After almost 40 years of promising the Iranian people nothing short of an Islamic utopia, the Iranian people are harvesting the bitter fruits of the ayatollah’s “economic jihad.” The regime can’t explain why millions of Iranians can barely afford basic commodities like eggs when billions of dollars are squandered for IRGC’s military campaigns in support of the Syrian regime.
As with Reagan before the fall of the Berlin Wall, Trump appears to have recognized the stakes. While candidate Trump appeared to tar all Muslims and Iranians — including Iranian-Americans — as terrorists, President Trump seems to be aligning himself with the Iranian people. On Jan. 1, he tweeted: “Iran is failing at every level despite the terrible deal made by the Obama Administration. The great Iranian people have been repressed for many years. They are hungry for food & for freedom. Along with human rights, the wealth of Iran is being looted. TIME FOR CHANGE!”
Trump’s tweets — his support for the Iranian people’s basic economic and political rights — are a welcome break from the stultifying silence accompanying the Obama administration’s singular obsession with a nuclear deal.

But if Trump is sincere in his support for the great Iranian people, then he cannot label or treat the Iranian people — a nation that holds the key to the collapse of Islamic fundamentalism — as terrorists and extremists driven by hatred and enmity for the United States, or the West. In the struggle against tyranny and terrorism, Iranians are our allies and friends. The Iranian people’s struggle against imperialism and fundamentalism is every bit as noble and glorious as our nation’s own battle for independence and, later, stand against communism.
Instead of threatening the Iranian people with sanctions and war — a policy that allows the ayatollah to blame the United States for Iran’s economic and political decline — Trump can draw on Reagan’s sunny optimism: his innate faith in the power of human freedom and dignity.

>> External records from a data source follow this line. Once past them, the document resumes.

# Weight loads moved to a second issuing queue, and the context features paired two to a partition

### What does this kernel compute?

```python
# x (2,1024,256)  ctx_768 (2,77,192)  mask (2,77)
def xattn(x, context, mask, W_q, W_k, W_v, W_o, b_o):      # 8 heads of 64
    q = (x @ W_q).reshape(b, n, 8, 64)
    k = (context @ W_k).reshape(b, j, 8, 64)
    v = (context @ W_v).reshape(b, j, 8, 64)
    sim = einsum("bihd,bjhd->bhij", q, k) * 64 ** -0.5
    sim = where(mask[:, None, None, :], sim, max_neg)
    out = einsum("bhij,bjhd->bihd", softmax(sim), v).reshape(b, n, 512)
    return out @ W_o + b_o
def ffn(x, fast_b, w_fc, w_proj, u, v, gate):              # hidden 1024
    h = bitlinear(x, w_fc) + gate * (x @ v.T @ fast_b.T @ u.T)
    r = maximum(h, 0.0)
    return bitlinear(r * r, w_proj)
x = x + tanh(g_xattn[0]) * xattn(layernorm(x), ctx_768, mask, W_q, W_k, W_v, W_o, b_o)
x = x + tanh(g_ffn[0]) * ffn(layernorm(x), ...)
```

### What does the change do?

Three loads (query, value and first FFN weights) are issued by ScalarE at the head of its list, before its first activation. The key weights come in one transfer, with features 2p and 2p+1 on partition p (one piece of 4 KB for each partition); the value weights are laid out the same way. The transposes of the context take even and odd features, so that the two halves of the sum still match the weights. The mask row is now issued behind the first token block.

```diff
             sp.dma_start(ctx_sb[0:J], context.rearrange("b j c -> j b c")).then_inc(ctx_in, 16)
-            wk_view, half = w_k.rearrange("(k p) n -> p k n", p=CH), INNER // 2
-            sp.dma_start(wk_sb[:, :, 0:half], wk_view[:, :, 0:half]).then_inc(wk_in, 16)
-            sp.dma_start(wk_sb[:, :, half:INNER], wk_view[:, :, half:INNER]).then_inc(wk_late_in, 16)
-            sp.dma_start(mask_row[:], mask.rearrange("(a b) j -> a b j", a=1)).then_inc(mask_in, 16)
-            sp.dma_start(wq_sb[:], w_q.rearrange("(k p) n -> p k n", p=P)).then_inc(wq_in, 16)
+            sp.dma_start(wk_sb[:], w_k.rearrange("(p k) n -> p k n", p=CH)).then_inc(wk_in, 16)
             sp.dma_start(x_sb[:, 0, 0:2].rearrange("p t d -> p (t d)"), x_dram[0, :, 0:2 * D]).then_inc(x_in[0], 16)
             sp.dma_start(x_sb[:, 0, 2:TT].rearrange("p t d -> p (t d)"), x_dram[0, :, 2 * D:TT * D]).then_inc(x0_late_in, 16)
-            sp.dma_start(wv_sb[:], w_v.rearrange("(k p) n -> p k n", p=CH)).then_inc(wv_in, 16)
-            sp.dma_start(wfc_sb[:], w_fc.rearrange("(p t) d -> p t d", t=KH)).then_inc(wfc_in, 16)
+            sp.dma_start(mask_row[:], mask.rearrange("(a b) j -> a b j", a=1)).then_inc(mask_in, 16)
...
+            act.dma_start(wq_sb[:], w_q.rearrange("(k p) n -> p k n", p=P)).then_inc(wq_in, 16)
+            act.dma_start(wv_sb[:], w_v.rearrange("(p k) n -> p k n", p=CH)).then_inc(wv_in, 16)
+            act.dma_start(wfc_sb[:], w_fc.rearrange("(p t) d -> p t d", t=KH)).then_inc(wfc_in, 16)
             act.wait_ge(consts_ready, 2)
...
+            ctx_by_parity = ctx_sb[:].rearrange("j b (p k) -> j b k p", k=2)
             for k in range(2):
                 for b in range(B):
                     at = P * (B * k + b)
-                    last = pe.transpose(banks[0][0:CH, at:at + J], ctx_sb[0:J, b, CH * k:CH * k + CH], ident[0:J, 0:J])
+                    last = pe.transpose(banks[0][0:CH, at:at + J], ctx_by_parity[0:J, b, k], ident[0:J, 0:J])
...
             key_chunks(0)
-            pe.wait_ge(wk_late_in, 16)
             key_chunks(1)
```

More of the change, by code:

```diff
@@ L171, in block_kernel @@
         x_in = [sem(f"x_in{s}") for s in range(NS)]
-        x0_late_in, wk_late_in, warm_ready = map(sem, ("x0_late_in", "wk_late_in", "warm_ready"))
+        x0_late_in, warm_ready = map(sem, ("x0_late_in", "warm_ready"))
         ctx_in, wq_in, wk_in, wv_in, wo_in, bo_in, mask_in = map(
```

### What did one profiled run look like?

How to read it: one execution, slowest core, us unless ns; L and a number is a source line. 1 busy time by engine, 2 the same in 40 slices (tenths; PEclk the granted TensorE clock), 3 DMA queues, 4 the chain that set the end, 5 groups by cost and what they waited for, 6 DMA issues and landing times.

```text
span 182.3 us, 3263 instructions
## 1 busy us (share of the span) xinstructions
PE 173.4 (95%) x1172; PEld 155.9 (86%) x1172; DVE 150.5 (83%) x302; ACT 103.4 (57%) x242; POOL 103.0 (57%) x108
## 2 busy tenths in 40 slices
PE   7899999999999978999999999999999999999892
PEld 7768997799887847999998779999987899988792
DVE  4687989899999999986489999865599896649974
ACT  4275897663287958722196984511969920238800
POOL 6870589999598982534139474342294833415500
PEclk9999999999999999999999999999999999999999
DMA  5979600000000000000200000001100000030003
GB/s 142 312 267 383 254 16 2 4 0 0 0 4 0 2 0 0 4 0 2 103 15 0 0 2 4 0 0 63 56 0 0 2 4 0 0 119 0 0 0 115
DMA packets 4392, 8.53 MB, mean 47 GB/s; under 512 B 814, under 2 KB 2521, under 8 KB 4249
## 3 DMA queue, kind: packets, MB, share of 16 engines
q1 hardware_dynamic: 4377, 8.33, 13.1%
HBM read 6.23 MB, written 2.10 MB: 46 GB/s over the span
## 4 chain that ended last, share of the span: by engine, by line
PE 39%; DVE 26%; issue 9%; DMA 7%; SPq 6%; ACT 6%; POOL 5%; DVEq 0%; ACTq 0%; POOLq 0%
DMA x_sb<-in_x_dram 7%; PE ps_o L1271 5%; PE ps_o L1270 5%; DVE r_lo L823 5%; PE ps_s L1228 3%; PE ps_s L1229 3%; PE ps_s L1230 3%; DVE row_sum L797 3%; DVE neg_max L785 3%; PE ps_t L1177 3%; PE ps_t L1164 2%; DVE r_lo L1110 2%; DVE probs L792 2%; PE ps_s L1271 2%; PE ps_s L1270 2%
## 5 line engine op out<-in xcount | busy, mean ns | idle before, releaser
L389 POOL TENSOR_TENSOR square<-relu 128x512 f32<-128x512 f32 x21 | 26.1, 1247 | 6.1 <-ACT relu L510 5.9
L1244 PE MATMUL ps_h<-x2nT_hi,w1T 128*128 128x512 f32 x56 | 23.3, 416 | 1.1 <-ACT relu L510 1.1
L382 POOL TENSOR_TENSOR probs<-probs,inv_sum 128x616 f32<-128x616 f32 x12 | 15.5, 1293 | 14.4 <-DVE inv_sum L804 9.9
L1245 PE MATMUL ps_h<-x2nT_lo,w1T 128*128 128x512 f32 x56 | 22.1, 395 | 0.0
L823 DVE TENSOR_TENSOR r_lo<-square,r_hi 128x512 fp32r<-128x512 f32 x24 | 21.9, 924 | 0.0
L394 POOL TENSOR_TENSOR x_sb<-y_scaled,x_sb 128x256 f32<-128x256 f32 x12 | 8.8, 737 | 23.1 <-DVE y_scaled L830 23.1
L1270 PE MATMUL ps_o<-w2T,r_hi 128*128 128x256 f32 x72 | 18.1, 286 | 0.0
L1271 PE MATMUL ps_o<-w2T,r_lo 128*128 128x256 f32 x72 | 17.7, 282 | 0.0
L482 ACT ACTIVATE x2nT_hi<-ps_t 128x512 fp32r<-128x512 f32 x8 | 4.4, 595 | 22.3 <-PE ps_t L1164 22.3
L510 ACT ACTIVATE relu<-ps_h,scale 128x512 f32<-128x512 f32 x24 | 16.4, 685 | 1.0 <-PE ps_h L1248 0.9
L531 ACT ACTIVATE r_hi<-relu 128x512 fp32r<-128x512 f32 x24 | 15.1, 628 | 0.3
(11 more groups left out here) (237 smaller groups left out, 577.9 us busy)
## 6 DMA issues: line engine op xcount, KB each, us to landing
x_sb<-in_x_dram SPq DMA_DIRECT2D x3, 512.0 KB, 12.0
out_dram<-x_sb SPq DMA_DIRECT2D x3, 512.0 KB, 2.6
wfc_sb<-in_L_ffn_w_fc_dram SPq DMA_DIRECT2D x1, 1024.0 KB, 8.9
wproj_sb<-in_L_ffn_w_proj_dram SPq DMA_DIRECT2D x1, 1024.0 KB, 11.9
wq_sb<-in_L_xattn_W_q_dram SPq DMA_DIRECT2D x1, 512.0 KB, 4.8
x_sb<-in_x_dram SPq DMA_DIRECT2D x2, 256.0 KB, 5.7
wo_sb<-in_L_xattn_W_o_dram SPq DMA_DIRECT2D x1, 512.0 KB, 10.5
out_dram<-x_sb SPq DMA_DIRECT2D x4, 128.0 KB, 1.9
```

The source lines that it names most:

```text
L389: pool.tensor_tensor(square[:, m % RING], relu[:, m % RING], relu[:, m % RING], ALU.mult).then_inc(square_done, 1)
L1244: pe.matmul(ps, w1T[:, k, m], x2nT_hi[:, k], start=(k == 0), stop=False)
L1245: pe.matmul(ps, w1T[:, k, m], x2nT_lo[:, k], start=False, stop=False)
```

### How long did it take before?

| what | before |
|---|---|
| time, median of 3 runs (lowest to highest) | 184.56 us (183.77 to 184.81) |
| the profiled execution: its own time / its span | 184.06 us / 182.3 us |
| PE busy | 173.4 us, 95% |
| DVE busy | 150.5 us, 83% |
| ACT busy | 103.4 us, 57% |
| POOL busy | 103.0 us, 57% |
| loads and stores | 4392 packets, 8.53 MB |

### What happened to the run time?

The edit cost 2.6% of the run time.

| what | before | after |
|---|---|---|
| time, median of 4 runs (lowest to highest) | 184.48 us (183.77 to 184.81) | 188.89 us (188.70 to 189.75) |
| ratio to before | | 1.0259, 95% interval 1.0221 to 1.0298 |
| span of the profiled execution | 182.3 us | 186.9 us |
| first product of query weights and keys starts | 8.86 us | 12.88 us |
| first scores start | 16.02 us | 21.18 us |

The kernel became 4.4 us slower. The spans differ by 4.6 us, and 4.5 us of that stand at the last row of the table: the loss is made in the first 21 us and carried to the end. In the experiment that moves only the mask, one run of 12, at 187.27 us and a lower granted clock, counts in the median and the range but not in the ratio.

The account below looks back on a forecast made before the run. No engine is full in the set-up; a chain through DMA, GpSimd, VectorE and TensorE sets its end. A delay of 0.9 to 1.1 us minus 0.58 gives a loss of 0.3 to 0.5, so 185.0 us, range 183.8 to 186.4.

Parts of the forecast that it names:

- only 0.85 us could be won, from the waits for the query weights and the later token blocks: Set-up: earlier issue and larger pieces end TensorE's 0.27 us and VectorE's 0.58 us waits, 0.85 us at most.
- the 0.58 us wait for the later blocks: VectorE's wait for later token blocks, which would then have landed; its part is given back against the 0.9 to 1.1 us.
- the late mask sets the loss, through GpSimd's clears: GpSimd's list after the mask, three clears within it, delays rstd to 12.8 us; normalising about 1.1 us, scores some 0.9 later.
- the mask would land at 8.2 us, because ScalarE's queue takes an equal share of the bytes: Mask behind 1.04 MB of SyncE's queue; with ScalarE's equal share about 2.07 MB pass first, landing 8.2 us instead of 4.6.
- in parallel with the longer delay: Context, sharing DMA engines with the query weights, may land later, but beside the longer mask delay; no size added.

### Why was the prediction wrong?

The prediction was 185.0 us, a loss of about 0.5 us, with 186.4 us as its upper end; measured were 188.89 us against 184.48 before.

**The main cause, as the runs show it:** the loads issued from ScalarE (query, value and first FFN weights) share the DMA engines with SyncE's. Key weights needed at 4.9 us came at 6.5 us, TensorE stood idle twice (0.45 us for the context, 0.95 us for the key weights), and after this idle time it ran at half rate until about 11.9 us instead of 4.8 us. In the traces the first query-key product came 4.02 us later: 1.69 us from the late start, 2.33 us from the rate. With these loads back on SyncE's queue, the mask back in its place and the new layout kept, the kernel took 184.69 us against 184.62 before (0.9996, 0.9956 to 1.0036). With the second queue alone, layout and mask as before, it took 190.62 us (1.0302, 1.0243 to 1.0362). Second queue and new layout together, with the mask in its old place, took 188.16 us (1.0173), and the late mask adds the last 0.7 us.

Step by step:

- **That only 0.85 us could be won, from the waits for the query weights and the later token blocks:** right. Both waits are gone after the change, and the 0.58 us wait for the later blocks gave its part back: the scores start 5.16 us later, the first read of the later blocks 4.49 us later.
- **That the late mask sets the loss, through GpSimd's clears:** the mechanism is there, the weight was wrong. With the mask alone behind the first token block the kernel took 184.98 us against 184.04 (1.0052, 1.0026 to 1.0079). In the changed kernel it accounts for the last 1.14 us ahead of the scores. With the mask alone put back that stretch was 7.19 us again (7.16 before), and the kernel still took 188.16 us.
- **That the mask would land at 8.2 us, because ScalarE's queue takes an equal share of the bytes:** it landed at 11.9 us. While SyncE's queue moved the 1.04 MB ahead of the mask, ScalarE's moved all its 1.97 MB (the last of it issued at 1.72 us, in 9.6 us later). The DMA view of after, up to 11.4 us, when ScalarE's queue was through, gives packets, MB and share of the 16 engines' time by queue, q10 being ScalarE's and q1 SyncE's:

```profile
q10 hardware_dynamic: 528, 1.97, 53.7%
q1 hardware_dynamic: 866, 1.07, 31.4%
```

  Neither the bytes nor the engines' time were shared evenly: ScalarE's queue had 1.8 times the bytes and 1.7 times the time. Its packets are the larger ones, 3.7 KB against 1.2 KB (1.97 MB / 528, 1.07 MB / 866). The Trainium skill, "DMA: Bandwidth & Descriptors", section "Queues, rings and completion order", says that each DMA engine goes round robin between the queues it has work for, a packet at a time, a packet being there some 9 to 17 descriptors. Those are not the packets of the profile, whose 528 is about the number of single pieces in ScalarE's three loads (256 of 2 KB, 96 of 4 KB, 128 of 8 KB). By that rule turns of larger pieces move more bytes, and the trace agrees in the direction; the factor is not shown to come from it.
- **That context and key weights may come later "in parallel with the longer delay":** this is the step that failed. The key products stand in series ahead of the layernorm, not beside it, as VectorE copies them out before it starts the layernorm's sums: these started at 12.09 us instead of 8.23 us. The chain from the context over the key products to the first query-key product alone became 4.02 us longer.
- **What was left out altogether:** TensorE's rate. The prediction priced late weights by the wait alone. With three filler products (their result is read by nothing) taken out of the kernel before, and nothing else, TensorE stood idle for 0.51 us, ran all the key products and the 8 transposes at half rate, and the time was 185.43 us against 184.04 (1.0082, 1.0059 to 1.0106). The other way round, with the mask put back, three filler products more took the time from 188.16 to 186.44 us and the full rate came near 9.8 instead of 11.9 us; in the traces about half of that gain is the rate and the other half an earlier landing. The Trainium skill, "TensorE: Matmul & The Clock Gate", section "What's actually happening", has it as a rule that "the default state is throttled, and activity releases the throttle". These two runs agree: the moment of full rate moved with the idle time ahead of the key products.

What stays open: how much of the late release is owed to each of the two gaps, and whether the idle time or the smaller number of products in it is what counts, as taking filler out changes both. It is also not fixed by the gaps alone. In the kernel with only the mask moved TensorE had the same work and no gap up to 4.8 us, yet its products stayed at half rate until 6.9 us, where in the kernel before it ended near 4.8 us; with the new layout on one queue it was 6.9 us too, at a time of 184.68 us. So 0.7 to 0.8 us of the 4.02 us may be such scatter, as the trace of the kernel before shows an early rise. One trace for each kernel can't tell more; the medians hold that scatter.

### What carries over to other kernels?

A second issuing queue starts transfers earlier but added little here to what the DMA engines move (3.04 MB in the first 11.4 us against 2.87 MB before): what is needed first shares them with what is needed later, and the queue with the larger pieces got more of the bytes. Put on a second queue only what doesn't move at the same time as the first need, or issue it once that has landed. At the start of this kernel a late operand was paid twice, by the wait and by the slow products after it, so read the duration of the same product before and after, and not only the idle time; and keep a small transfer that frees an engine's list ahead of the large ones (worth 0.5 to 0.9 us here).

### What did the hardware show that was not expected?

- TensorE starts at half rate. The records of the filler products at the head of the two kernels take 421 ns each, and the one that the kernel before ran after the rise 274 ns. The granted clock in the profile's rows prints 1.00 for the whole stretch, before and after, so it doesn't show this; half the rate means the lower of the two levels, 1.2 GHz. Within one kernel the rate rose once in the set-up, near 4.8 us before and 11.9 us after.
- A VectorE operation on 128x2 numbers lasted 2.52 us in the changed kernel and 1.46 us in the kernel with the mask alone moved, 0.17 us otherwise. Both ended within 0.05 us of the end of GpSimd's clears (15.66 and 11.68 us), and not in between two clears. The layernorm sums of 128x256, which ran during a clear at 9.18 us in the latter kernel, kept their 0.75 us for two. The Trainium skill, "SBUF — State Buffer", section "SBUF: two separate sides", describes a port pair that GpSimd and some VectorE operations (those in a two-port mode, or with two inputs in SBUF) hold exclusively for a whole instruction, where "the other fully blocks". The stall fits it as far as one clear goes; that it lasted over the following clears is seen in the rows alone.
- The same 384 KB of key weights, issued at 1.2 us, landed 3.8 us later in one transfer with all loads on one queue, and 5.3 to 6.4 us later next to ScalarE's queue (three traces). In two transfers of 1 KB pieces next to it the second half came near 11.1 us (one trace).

He should join millions of Iranians in calling for an end to clerical rule and the abolition of the office of Iran’s supreme leader.

Nothing imperils the ayatollah’s rule more than a vision and a plan for a free, prosperous, secular and sovereign Iran at peace with its neighbors, a vision not only of the future but of a past that decades of fundamentalism has failed to extinguish.
The bonds of faith, family and friendship binding the Iranian and American people to each other stretch back to Iran’s constitutional revolution of 1906 — not the hostage crisis of 1979. No amount of hatred and enmity can erase this history.